[Records from a data collection]
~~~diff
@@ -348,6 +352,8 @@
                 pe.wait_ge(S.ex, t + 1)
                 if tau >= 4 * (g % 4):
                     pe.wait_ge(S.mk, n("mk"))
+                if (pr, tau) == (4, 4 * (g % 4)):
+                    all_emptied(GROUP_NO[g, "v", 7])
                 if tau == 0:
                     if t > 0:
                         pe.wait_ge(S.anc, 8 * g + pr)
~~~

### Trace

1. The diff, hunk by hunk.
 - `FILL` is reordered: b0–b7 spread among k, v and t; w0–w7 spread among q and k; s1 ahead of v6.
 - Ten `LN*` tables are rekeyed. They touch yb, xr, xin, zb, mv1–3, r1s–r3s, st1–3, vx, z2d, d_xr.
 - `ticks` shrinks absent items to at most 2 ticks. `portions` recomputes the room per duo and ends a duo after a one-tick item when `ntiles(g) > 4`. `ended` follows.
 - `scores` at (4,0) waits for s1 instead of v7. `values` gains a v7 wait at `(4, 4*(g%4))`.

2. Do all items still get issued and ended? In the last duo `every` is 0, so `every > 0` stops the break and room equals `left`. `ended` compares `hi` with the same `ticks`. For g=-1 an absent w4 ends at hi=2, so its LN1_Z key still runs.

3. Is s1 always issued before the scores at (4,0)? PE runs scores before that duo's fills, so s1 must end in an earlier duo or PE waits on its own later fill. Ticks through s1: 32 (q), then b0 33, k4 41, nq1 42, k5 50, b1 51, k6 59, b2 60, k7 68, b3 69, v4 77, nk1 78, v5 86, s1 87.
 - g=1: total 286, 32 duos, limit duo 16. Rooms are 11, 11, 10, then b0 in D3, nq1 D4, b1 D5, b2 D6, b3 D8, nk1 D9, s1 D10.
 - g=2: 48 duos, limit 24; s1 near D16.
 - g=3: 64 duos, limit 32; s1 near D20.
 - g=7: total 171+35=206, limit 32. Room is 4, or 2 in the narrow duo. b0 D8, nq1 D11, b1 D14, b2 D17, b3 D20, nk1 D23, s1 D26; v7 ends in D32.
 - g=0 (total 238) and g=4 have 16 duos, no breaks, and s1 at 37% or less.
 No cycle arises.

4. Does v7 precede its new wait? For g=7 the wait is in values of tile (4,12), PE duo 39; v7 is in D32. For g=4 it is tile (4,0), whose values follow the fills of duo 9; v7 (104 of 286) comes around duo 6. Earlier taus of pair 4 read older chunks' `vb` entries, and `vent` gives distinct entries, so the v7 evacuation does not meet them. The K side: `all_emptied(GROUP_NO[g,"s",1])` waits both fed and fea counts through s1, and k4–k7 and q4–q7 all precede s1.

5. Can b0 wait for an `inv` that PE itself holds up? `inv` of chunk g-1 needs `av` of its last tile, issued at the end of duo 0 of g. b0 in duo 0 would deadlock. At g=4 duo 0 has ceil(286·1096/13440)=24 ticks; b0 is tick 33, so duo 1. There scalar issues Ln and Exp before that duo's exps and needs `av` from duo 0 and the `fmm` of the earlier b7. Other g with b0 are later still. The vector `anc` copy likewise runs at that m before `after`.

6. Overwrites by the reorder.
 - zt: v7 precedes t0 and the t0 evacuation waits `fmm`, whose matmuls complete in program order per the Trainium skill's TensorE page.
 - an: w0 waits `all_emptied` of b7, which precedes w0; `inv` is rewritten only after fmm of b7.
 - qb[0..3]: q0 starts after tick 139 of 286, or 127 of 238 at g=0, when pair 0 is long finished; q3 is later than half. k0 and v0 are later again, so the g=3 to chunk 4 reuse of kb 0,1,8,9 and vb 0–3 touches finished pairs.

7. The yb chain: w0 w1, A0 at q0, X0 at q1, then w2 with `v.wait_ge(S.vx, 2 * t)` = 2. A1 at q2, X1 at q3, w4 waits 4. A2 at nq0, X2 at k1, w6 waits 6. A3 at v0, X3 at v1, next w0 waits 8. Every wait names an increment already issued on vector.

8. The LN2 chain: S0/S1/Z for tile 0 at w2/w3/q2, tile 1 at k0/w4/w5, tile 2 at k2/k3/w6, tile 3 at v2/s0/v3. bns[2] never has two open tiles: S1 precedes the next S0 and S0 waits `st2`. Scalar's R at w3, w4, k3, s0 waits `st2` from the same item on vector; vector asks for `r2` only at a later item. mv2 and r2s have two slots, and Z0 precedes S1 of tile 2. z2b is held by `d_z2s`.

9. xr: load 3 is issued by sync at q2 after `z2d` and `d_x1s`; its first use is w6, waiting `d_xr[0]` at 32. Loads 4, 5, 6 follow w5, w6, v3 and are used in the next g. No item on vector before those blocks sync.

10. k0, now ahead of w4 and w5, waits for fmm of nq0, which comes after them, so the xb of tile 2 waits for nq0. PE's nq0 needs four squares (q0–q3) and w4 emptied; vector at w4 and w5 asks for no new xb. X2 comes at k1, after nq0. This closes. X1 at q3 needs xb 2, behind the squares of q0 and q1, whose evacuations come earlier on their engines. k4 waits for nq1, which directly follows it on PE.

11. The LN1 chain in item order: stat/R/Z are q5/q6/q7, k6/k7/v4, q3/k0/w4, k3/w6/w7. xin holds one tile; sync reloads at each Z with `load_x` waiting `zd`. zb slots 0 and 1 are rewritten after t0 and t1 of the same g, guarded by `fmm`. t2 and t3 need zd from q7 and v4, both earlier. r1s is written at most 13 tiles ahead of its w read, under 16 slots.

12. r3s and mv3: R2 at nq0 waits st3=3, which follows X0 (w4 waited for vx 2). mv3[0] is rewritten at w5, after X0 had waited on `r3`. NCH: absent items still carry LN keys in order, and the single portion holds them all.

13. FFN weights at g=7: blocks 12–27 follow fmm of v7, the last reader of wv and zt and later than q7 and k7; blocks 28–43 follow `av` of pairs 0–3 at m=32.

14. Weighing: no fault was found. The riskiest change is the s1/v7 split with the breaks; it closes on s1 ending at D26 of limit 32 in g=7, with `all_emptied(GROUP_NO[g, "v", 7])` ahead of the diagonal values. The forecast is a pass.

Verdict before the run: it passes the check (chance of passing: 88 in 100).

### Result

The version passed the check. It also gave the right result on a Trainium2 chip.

Problem statement:
All the data above must be copied again. Leave nothing out.

Solution to this problem:
~~~diff
@@ -348,6 +352,8 @@
                 pe.wait_ge(S.ex, t + 1)
                 if tau >= 4 * (g % 4):
                     pe.wait_ge(S.mk, n("mk"))
+                if (pr, tau) == (4, 4 * (g % 4)):
+                    all_emptied(GROUP_NO[g, "v", 7])
                 if tau == 0:
                     if t > 0:
                         pe.wait_ge(S.anc, 8 * g + pr)
~~~

### Trace

1. The diff, hunk by hunk.
 - `FILL` is reordered: b0–b7 spread among k, v and t; w0–w7 spread among q and k; s1 ahead of v6.
 - Ten `LN*` tables are rekeyed. They touch yb, xr, xin, zb, mv1–3, r1s–r3s, st1–3, vx, z2d, d_xr.
 - `ticks` shrinks absent items to at most 2 ticks. `portions` recomputes the room per duo and ends a duo after a one-tick item when `ntiles(g) > 4`. `ended` follows.
 - `scores` at (4,0) waits for s1 instead of v7. `values` gains a v7 wait at `(4, 4*(g%4))`.

2. Do all items still get issued and ended? In the last duo `every` is 0, so `every > 0` stops the break and room equals `left`. `ended` compares `hi` with the same `ticks`. For g=-1 an absent w4 ends at hi=2, so its LN1_Z key still runs.

3. Is s1 always issued before the scores at (4,0)? PE runs scores before that duo's fills, so s1 must end in an earlier duo or PE waits on its own later fill. Ticks through s1: 32 (q), then b0 33, k4 41, nq1 42, k5 50, b1 51, k6 59, b2 60, k7 68, b3 69, v4 77, nk1 78, v5 86, s1 87.
 - g=1: total 286, 32 duos, limit duo 16. Rooms are 11, 11, 10, then b0 in D3, nq1 D4, b1 D5, b2 D6, b3 D8, nk1 D9, s1 D10.
 - g=2: 48 duos, limit 24; s1 near D16.
 - g=3: 64 duos, limit 32; s1 near D20.
 - g=7: total 171+35=206, limit 32. Room is 4, or 2 in the narrow duo. b0 D8, nq1 D11, b1 D14, b2 D17, b3 D20, nk1 D23, s1 D26; v7 ends in D32.
 - g=0 (total 238) and g=4 have 16 duos, no breaks, and s1 at 37% or less.
 No cycle arises.

4. Does v7 precede its new wait? For g=7 the wait is in values of tile (4,12), PE duo 39; v7 is in D32. For g=4 it is tile (4,0), whose values follow the fills of duo 9; v7 (104 of 286) comes around duo 6. Earlier taus of pair 4 read older chunks' `vb` entries, and `vent` gives distinct entries, so the v7 evacuation does not meet them. The K side: `all_emptied(GROUP_NO[g,"s",1])` waits both fed and fea counts through s1, and k4–k7 and q4–q7 all precede s1.

5. Can b0 wait for an `inv` that PE itself holds up? `inv` of chunk g-1 needs `av` of its last tile, issued at the end of duo 0 of g. b0 in duo 0 would deadlock. At g=4 duo 0 has ceil(286·1096/13440)=24 ticks; b0 is tick 33, so duo 1. There scalar issues Ln and Exp before that duo's exps and needs `av` from duo 0 and the `fmm` of the earlier b7. Other g with b0 are later still. The vector `anc` copy likewise runs at that m before `after`.

6. Overwrites by the reorder.
 - zt: v7 precedes t0 and the t0 evacuation waits `fmm`, whose matmuls complete in program order per the Trainium skill's TensorE page.
 - an: w0 waits `all_emptied` of b7, which precedes w0; `inv` is rewritten only after fmm of b7.
 - qb[0..3]: q0 starts after tick 139 of 286, or 127 of 238 at g=0, when pair 0 is long finished; q3 is later than half. k0 and v0 are later again, so the g=3 to chunk 4 reuse of kb 0,1,8,9 and vb 0–3 touches finished pairs.

7. The yb chain: w0 w1, A0 at q0, X0 at q1, then w2 with `v.wait_ge(S.vx, 2 * t)` = 2. A1 at q2, X1 at q3, w4 waits 4. A2 at nq0, X2 at k1, w6 waits 6. A3 at v0, X3 at v1, next w0 waits 8. Every wait names an increment already issued on vector.

8. The LN2 chain: S0/S1/Z for tile 0 at w2/w3/q2, tile 1 at k0/w4/w5, tile 2 at k2/k3/w6, tile 3 at v2/s0/v3. bns[2] never has two open tiles: S1 precedes the next S0 and S0 waits `st2`. Scalar's R at w3, w4, k3, s0 waits `st2` from the same item on vector; vector asks for `r2` only at a later item. mv2 and r2s have two slots, and Z0 precedes S1 of tile 2. z2b is held by `d_z2s`.

9. xr: load 3 is issued by sync at q2 after `z2d` and `d_x1s`; its first use is w6, waiting `d_xr[0]` at 32. Loads 4, 5, 6 follow w5, w6, v3 and are used in the next g. No item on vector before those blocks sync.

10. k0, now ahead of w4 and w5, waits for fmm of nq0, which comes after them, so the xb of tile 2 waits for nq0. PE's nq0 needs four squares (q0–q3) and w4 emptied; vector at w4 and w5 asks for no new xb. X2 comes at k1, after nq0. This closes. X1 at q3 needs xb 2, behind the squares of q0 and q1, whose evacuations come earlier on their engines. k4 waits for nq1, which directly follows it on PE.

11. The LN1 chain in item order: stat/R/Z are q5/q6/q7, k6/k7/v4, q3/k0/w4, k3/w6/w7. xin holds one tile; sync reloads at each Z with `load_x` waiting `zd`. zb slots 0 and 1 are rewritten after t0 and t1 of the same g, guarded by `fmm`. t2 and t3 need zd from q7 and v4, both earlier. r1s is written at most 13 tiles ahead of its w read, under 16 slots.

12. r3s and mv3: R2 at nq0 waits st3=3, which follows X0 (w4 waited for vx 2). mv3[0] is rewritten at w5, after X0 had waited on `r3`. NCH: absent items still carry LN keys in order, and the single portion holds them all.

13. FFN weights at g=7: blocks 12–27 follow fmm of v7, the last reader of wv and zt and later than q7 and k7; blocks 28–43 follow `av` of pairs 0–3 at m=32.

14. Weighing: no fault was found. The riskiest change is the s1/v7 split with the breaks; it closes on s1 ending at D26 of limit 32 in g=7, with `all_emptied(GROUP_NO[g, "v", 7])` ahead of the diagonal values. The forecast is a pass.

Verdict before the run: it passes the check (chance of passing: 88 in 100).

### Result

The version passed the check. It also gave the right result on a Trainium2 chip.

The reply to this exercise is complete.